中学の頃から文系に進むつもりだった俺は、理科の科目選択で悩んだ。生物は好きだったのでとるつもりだった。問題は、文香は生物地学選択にする予定だが僕は地学ではなく化学をとるつもりだったことだ。文香と同じクラスになりたかった。

まず、交際相手を基準に選択科目を決めるなんて馬鹿げてる。それに、同じクラスになったら二人でいる時に見栄張ってひた隠しにしている俺の欠点がバレるんじゃないか。色々考えた挙句、俺は生物化学選択にした。


当然、俺と文香は別のクラスになった。高校を卒業してから判明したことだが、高校教諭というものは生徒の交際関係を入念にチェックしており、同じクラスにはならないよう配慮されるらしい。

何れにしても俺と文香が同じクラスになる可能性はほぼなかったわけだ。



もしも、同じクラスになれていれば、一連のすれ違いは起こらずに済んだのではないか。振り返ってそう思わずにはいられない。

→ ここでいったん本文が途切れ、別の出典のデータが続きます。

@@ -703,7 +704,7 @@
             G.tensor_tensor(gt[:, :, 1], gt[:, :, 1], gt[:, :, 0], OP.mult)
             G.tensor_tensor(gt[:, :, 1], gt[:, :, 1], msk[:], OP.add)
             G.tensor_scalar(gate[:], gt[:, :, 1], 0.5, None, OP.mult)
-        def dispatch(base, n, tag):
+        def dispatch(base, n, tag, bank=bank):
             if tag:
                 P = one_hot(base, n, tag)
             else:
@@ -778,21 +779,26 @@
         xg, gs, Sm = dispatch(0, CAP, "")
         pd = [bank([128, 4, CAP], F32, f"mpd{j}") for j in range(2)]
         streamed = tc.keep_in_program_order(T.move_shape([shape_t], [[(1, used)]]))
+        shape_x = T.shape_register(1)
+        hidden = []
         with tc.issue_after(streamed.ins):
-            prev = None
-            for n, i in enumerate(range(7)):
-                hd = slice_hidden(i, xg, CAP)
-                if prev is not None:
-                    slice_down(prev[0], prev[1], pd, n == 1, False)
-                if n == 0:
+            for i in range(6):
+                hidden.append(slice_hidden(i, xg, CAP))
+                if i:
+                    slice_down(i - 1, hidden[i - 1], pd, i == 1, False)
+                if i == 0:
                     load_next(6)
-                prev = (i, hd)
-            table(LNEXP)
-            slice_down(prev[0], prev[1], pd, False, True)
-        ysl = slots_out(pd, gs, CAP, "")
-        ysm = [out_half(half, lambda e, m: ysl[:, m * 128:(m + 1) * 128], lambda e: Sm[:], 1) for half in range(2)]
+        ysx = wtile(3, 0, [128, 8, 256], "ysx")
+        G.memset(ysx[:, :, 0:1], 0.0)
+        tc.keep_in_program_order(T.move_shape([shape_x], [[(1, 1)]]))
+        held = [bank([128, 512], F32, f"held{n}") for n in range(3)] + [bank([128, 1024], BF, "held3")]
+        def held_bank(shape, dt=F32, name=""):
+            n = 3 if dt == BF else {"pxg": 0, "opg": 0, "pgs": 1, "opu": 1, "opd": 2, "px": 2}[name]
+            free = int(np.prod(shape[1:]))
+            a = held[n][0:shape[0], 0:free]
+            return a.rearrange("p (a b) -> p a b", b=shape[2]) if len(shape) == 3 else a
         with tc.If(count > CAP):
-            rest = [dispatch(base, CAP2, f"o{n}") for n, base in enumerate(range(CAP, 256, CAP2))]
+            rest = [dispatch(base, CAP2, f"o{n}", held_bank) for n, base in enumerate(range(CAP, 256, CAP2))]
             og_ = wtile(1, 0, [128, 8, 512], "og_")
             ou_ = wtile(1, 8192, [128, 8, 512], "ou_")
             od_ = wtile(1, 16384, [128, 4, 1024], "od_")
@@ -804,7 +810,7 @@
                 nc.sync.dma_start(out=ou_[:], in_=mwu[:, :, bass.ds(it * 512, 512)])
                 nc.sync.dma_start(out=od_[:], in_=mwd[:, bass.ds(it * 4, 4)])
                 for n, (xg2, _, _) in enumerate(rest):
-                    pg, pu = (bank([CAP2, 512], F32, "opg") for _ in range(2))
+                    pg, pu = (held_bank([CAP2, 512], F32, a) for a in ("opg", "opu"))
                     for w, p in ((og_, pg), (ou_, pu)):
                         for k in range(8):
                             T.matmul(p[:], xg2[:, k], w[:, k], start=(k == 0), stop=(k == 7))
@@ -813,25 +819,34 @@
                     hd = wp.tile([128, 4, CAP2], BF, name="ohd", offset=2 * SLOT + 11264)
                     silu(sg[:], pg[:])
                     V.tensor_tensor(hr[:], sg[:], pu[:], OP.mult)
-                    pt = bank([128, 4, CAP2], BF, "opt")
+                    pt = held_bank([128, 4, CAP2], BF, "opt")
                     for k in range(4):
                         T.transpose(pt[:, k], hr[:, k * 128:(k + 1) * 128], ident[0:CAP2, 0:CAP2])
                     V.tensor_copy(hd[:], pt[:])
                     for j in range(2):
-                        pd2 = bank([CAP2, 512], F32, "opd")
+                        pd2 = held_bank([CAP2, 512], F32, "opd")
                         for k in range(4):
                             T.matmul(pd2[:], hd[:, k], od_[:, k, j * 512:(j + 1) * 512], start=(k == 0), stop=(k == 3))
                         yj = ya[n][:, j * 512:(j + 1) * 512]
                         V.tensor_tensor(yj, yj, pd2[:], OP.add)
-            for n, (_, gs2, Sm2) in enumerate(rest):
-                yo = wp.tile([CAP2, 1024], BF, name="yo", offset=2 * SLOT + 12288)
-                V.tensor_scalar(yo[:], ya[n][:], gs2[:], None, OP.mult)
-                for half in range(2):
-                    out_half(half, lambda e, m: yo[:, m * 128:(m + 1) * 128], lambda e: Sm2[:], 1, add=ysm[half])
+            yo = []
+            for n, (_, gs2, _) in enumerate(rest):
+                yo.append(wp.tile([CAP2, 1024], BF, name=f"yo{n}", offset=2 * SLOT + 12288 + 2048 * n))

2年になると、部活が忙しくなった。レギュラーになったし、後輩もできた。後輩女子マネージャーが可愛いと俺が言っていたのを、文香は気にしていたらしい。俺は文香以外の女は眼中になかったのに。


「芸能人とかを可愛いって言うのはいいけど、友達とかのことを可愛いって言ってると嫌だよ」


文香は言っていた。



たちの悪いことに、先輩マジックか、その後輩マネージャーは初めの頃は部のみんなの前で「紫苑先輩かっこいい」と言っていた。後輩にかっこいいと言われて俺もいい気になっていたのかもしれない。俺も無意識に優しく接していたようだ。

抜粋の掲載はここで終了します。